Recreating the Physical Natural World from Images
Packard 101
Abstract: Today, generative AI models excel at recreating the visual world through pixels, but often struggle with the comprehension of basic physical concepts such as 3D shape, motion, material, and lighting—key elements that connect computer vision to a wide range of engineering disciplines for building real world applications, including interactive VR, robotics, and scientific analysis. A major roadblock has been the difficulty in collecting large-scale datasets of physical measurements for training. In this talk, I will discuss an alternative approach through inverse rendering, which enables machine learning models to extract explicit physical representations from raw, unstructured image data, such as Internet photos and videos. This approach thus circumvents the need for any direct physical measurements, allowing us to model a wide variety of 3D objects in nature, including diverse wildlife, using only casually recorded imagery. The resulting model turns images into physically-grounded 3D assets and controllable animations instantly, ready for downstream rendering and analysis.

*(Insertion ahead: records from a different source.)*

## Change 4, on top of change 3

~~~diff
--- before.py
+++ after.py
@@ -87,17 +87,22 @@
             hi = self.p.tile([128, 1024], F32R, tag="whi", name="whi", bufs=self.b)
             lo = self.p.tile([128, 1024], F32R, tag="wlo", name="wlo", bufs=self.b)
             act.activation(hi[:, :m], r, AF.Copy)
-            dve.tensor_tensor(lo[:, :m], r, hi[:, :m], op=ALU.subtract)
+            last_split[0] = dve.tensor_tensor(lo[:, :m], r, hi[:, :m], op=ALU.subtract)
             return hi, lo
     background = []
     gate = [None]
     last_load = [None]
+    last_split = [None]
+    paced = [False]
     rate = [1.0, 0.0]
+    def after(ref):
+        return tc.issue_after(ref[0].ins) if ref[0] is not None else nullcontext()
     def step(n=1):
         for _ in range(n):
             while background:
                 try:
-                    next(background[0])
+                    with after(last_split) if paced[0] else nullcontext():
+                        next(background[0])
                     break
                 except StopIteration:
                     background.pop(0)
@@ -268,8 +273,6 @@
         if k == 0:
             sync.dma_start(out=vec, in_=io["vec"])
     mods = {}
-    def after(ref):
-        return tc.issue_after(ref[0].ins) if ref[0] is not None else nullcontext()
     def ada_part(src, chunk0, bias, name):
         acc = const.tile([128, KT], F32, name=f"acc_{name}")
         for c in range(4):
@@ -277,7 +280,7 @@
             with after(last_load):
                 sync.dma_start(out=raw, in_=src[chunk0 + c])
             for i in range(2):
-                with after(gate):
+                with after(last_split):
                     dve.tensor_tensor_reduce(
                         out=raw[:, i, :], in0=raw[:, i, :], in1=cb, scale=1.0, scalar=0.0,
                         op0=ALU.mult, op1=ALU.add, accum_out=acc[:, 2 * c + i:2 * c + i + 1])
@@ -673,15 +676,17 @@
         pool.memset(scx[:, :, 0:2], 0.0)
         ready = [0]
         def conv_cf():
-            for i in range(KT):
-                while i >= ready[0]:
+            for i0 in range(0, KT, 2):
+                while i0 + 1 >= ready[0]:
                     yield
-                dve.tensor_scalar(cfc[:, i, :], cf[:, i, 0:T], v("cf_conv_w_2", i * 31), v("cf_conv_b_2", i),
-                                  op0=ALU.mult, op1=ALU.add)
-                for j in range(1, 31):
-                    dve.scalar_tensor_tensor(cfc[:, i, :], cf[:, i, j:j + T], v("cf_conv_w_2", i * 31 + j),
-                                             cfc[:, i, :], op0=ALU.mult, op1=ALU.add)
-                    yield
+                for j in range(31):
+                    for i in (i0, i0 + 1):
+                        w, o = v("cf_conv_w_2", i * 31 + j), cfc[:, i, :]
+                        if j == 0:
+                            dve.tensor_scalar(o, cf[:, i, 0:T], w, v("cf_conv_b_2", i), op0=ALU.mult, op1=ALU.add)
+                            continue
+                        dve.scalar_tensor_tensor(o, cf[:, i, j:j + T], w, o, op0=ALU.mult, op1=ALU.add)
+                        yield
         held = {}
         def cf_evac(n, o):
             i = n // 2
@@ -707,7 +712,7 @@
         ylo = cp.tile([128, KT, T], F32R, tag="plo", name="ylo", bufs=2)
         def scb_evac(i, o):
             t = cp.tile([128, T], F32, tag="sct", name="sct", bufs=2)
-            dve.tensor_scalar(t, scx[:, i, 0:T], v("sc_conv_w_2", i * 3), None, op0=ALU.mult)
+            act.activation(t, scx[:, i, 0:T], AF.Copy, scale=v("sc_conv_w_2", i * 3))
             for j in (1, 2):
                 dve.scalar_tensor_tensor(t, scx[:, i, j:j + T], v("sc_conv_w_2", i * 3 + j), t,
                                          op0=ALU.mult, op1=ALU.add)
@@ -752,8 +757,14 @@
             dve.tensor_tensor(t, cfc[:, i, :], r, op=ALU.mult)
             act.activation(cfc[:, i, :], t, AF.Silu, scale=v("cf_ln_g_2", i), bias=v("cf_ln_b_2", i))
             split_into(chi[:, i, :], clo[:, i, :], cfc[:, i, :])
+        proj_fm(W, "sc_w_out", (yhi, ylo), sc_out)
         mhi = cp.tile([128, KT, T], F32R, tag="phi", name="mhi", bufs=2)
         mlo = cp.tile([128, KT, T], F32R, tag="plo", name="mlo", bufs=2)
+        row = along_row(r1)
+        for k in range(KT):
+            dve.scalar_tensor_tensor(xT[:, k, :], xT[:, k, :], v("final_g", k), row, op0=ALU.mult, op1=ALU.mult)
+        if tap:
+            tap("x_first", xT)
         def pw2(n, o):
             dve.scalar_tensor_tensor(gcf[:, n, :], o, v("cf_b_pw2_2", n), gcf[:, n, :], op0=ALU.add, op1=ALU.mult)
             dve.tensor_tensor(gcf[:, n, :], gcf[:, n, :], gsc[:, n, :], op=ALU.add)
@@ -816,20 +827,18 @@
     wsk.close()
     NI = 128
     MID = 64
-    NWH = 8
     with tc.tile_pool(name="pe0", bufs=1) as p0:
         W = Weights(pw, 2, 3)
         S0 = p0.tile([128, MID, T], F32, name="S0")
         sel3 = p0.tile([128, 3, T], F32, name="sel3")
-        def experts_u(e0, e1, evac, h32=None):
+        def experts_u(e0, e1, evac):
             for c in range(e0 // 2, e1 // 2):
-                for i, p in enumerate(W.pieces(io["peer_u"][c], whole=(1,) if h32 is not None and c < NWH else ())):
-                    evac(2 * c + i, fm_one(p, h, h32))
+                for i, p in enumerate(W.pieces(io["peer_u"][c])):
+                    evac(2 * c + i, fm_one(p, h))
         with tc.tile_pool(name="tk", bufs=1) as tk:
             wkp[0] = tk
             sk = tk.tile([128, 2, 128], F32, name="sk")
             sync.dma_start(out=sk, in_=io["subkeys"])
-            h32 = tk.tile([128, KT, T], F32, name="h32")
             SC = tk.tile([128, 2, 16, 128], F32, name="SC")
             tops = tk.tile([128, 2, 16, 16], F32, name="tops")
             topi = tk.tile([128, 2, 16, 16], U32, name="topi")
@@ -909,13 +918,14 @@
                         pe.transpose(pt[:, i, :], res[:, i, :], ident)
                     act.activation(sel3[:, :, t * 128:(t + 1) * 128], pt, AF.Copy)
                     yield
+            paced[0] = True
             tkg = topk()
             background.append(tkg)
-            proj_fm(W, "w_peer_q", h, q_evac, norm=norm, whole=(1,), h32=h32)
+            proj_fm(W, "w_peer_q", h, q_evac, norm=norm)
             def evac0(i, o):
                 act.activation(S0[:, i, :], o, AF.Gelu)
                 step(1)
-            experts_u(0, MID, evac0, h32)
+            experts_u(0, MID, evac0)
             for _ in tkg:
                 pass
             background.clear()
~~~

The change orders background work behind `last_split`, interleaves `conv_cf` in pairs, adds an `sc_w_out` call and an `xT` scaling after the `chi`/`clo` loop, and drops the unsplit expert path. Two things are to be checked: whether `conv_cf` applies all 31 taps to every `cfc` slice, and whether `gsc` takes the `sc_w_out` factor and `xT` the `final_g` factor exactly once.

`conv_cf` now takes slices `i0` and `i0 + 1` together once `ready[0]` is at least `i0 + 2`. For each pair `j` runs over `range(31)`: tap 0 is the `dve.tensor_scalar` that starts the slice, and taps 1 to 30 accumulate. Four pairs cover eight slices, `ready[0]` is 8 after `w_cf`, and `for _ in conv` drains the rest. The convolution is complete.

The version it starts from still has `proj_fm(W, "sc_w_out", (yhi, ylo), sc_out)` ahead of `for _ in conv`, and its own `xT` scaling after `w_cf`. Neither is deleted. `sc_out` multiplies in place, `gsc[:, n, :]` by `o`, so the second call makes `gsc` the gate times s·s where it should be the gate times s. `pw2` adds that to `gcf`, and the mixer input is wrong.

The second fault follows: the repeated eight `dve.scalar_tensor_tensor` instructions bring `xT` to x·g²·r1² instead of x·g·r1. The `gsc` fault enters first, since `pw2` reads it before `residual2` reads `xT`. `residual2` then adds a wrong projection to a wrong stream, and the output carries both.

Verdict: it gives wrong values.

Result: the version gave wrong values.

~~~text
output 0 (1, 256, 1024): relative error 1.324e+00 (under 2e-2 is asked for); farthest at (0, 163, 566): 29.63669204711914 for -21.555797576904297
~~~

Bio: Shangzhe Wu is a postdoc researcher at Stanford University working with Jiajun Wu. He will join the Department of Engineering at the University of Cambridge in spring 2025. He received his PhD from the University of Oxford, advised by Andrea Vedaldi and Christian Rupprecht. His research focuses on unsupervised 3D perception and inverse rendering. His work received the Best Paper Award at CVPR 2020 and the BMVA Sullivan Doctoral Thesis Prize.